| Provided material |
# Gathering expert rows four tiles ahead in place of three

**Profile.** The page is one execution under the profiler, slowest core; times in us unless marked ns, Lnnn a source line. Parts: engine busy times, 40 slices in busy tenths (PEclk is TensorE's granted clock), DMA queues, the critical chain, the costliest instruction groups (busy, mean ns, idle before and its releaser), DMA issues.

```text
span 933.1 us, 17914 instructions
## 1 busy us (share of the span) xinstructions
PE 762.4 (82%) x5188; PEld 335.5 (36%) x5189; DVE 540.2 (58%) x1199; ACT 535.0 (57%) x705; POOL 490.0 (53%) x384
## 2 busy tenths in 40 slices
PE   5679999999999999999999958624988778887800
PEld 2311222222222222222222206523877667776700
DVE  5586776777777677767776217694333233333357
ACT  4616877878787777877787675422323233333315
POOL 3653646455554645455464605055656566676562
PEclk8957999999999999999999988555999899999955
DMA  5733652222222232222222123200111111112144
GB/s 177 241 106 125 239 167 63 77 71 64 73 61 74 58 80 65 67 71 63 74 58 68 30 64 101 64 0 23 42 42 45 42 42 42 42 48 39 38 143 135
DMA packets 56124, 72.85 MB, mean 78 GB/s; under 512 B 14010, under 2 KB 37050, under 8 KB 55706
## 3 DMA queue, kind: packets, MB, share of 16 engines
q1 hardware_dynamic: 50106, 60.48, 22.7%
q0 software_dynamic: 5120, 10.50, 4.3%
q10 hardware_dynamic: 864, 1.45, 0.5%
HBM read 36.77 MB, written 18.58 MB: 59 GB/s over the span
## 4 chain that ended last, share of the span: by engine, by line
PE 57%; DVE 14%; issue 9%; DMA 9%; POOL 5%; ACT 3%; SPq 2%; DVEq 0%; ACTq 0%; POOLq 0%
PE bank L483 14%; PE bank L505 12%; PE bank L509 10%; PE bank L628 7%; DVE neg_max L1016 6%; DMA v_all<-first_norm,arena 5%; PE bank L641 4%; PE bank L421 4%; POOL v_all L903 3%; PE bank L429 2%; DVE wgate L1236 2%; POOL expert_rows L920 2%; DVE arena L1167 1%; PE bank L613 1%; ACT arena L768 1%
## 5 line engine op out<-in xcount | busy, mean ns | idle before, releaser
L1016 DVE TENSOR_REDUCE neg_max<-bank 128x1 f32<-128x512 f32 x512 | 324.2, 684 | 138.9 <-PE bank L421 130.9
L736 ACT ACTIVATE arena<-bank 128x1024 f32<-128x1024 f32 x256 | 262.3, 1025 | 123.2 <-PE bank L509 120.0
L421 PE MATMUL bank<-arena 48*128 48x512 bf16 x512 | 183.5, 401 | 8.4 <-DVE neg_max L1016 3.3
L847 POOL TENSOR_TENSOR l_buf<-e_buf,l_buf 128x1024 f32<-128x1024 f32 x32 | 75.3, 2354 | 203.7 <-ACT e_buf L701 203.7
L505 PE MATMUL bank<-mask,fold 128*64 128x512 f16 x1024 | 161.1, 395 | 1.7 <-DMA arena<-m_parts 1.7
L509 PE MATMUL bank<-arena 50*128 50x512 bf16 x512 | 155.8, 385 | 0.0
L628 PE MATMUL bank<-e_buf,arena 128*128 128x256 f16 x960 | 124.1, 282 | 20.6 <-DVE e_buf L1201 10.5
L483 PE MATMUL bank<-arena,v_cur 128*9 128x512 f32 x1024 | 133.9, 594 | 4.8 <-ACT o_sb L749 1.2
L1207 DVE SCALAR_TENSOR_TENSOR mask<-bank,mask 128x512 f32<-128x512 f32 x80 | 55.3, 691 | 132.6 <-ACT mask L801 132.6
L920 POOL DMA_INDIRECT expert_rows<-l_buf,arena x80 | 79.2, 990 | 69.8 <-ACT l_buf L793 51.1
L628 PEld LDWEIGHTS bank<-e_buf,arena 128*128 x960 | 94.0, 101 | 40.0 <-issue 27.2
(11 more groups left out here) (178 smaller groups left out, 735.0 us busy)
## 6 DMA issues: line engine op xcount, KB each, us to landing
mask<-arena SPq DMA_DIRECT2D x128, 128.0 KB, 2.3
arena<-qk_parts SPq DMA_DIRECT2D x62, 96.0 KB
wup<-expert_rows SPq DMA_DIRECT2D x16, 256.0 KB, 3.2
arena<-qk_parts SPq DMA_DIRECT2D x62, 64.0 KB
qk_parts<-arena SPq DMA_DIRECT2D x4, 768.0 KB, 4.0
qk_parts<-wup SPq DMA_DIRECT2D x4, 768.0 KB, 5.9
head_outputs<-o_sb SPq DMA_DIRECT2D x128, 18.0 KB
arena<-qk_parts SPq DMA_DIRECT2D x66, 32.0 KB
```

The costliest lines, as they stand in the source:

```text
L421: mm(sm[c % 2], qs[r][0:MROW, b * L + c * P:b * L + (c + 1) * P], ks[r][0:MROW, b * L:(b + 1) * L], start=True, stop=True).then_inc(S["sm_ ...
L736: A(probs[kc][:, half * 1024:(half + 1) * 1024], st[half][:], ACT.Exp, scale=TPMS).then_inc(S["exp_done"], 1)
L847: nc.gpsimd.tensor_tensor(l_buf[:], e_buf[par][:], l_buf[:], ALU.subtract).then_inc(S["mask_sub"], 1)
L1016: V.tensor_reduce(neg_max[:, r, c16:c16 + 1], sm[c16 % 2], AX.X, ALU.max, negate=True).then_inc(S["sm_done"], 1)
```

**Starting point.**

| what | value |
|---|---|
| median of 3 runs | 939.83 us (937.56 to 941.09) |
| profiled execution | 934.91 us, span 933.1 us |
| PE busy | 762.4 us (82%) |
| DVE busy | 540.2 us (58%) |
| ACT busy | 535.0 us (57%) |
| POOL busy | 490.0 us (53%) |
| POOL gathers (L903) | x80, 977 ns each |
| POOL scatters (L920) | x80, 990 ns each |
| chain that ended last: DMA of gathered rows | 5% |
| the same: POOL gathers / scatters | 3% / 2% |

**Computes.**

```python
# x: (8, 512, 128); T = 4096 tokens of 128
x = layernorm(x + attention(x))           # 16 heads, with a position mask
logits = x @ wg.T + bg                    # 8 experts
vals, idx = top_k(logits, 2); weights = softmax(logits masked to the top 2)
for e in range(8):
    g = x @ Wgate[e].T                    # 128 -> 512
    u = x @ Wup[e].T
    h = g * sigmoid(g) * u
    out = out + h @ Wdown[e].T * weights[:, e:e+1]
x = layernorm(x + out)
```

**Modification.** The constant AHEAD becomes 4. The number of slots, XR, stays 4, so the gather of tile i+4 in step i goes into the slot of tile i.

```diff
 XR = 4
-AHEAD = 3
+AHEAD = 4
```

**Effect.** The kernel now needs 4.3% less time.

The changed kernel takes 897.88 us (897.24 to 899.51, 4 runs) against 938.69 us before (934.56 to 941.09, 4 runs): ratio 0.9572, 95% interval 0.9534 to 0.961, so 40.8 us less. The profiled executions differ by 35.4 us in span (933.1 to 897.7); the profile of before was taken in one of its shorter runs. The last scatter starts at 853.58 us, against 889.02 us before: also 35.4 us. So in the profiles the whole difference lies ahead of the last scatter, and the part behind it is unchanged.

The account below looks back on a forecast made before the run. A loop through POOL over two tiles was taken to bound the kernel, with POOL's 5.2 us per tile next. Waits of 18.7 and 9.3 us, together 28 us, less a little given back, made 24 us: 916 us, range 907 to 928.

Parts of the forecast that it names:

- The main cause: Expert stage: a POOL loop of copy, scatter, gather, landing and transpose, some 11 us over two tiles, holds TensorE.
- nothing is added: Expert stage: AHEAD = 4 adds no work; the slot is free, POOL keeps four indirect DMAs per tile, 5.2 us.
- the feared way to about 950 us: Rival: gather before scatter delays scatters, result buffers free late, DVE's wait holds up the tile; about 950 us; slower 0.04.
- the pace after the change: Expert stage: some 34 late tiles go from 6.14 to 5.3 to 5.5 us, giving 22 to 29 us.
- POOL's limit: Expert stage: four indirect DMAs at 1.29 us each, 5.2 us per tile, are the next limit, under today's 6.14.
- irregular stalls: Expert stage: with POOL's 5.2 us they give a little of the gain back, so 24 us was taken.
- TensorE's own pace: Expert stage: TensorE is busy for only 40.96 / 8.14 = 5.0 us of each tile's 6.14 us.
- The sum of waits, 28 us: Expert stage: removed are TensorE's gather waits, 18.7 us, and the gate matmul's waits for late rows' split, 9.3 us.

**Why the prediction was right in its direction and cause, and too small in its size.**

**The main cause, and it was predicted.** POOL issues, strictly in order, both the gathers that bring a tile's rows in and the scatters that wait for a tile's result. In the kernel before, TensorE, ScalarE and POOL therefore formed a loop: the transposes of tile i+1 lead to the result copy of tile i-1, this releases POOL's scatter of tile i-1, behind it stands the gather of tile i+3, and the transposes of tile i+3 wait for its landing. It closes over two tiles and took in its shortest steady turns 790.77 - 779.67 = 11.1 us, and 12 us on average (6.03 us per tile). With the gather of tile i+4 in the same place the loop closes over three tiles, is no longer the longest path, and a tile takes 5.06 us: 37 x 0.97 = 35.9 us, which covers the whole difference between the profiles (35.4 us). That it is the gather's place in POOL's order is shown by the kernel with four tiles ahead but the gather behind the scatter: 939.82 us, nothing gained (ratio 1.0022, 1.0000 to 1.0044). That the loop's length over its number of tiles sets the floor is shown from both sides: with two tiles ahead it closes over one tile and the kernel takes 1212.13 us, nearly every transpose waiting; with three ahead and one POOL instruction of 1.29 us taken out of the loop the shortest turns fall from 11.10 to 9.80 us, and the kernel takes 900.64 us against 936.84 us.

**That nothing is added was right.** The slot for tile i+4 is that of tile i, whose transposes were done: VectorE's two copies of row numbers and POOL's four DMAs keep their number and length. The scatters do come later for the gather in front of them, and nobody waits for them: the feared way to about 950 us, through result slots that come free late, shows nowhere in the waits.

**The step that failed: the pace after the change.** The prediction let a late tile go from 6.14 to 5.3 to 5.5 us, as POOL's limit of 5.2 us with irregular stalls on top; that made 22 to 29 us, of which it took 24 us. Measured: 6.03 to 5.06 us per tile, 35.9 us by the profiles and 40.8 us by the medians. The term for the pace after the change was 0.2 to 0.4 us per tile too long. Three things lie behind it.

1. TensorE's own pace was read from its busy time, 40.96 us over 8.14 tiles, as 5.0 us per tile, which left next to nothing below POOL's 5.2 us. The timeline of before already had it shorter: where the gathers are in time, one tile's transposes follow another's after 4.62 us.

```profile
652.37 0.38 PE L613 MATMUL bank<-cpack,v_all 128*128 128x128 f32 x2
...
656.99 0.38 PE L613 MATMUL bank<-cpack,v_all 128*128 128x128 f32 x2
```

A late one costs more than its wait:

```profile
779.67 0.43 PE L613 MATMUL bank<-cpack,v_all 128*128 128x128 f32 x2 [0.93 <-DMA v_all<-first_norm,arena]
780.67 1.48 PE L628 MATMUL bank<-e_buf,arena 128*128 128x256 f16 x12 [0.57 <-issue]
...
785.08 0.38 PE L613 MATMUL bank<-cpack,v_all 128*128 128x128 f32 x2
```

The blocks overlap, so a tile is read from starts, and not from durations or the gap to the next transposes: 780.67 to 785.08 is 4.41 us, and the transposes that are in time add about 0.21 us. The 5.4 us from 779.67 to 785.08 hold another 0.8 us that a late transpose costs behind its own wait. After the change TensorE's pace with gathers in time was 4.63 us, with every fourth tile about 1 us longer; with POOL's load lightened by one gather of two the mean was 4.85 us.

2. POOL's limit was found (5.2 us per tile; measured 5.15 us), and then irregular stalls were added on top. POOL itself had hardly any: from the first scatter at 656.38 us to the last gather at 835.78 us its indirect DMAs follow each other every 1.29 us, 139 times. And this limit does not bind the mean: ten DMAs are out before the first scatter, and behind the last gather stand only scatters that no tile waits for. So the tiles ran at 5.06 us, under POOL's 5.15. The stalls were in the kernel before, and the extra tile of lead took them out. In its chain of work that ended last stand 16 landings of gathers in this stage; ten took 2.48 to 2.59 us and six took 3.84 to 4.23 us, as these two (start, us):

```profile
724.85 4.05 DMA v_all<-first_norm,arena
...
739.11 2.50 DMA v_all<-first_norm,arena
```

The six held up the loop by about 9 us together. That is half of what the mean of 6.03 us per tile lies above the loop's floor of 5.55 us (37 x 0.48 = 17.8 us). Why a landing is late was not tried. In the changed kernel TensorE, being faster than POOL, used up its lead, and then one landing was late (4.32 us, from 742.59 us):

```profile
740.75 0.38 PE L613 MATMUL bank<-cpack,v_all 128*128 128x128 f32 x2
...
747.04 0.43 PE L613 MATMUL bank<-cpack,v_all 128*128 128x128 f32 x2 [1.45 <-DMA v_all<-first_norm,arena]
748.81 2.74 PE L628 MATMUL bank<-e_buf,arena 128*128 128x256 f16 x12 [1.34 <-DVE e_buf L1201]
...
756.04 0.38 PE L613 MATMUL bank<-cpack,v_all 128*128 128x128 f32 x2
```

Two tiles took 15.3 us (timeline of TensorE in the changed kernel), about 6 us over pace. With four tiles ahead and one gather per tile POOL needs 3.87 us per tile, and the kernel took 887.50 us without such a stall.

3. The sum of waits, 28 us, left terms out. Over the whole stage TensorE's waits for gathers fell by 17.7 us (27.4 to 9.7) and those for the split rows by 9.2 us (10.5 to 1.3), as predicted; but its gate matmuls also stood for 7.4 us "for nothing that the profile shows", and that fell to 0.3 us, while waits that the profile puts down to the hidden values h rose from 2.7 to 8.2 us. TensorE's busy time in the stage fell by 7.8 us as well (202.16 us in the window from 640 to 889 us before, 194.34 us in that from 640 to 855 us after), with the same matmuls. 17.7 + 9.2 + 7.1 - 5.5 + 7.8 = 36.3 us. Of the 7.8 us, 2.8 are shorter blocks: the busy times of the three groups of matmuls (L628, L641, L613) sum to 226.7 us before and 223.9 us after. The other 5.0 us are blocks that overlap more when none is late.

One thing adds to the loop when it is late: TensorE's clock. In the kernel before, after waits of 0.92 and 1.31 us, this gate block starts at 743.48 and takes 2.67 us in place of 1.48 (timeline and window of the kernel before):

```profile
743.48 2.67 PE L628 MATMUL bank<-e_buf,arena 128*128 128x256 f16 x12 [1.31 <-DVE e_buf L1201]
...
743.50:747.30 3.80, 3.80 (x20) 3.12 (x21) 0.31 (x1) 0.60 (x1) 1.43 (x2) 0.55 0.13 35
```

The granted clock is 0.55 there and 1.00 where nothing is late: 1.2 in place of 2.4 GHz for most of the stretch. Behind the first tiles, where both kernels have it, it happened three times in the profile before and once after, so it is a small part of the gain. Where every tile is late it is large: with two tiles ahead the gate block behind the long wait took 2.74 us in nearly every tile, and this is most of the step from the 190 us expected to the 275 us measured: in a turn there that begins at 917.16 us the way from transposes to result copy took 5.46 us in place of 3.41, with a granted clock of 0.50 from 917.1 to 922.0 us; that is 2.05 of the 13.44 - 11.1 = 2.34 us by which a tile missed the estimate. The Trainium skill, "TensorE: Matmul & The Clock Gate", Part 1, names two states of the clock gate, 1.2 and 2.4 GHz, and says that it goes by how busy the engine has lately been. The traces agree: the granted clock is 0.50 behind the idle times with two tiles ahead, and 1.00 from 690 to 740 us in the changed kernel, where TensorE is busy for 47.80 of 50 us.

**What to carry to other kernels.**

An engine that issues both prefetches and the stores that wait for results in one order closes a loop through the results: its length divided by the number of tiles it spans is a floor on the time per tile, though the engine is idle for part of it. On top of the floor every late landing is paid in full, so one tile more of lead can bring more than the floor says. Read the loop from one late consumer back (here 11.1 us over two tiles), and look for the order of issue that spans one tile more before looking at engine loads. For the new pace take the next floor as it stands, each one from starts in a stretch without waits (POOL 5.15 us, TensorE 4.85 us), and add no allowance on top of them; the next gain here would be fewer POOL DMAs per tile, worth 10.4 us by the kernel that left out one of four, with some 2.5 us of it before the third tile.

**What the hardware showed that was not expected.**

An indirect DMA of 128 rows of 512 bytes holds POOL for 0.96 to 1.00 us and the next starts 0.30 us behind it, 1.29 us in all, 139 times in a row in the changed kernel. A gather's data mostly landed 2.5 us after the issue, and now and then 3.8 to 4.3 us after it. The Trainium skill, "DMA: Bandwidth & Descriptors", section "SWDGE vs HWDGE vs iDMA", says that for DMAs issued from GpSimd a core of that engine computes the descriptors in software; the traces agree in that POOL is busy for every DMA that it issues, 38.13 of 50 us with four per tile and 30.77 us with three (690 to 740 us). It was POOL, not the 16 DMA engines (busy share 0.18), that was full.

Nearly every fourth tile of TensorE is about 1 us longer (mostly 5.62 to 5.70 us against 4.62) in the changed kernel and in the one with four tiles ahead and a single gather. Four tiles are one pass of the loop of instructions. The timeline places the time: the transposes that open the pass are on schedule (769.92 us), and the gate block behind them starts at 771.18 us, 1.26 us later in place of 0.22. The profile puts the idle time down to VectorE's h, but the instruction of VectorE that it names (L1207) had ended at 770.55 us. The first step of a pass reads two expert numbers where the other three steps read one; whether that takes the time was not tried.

| What this task involves |
If a line in the entries above has the word "tenths", copy it.

| Your solution |
**Profile.** The page is one execution under the profiler, slowest core; times in us unless marked ns, Lnnn a source line. Parts: engine busy times, 40 slices in busy tenths (PEclk is TensorE's granted clock), DMA queues, the critical chain, the costliest instruction groups (busy, mean ns, idle before and its releaser), DMA issues.
## 2 busy tenths in 40 slices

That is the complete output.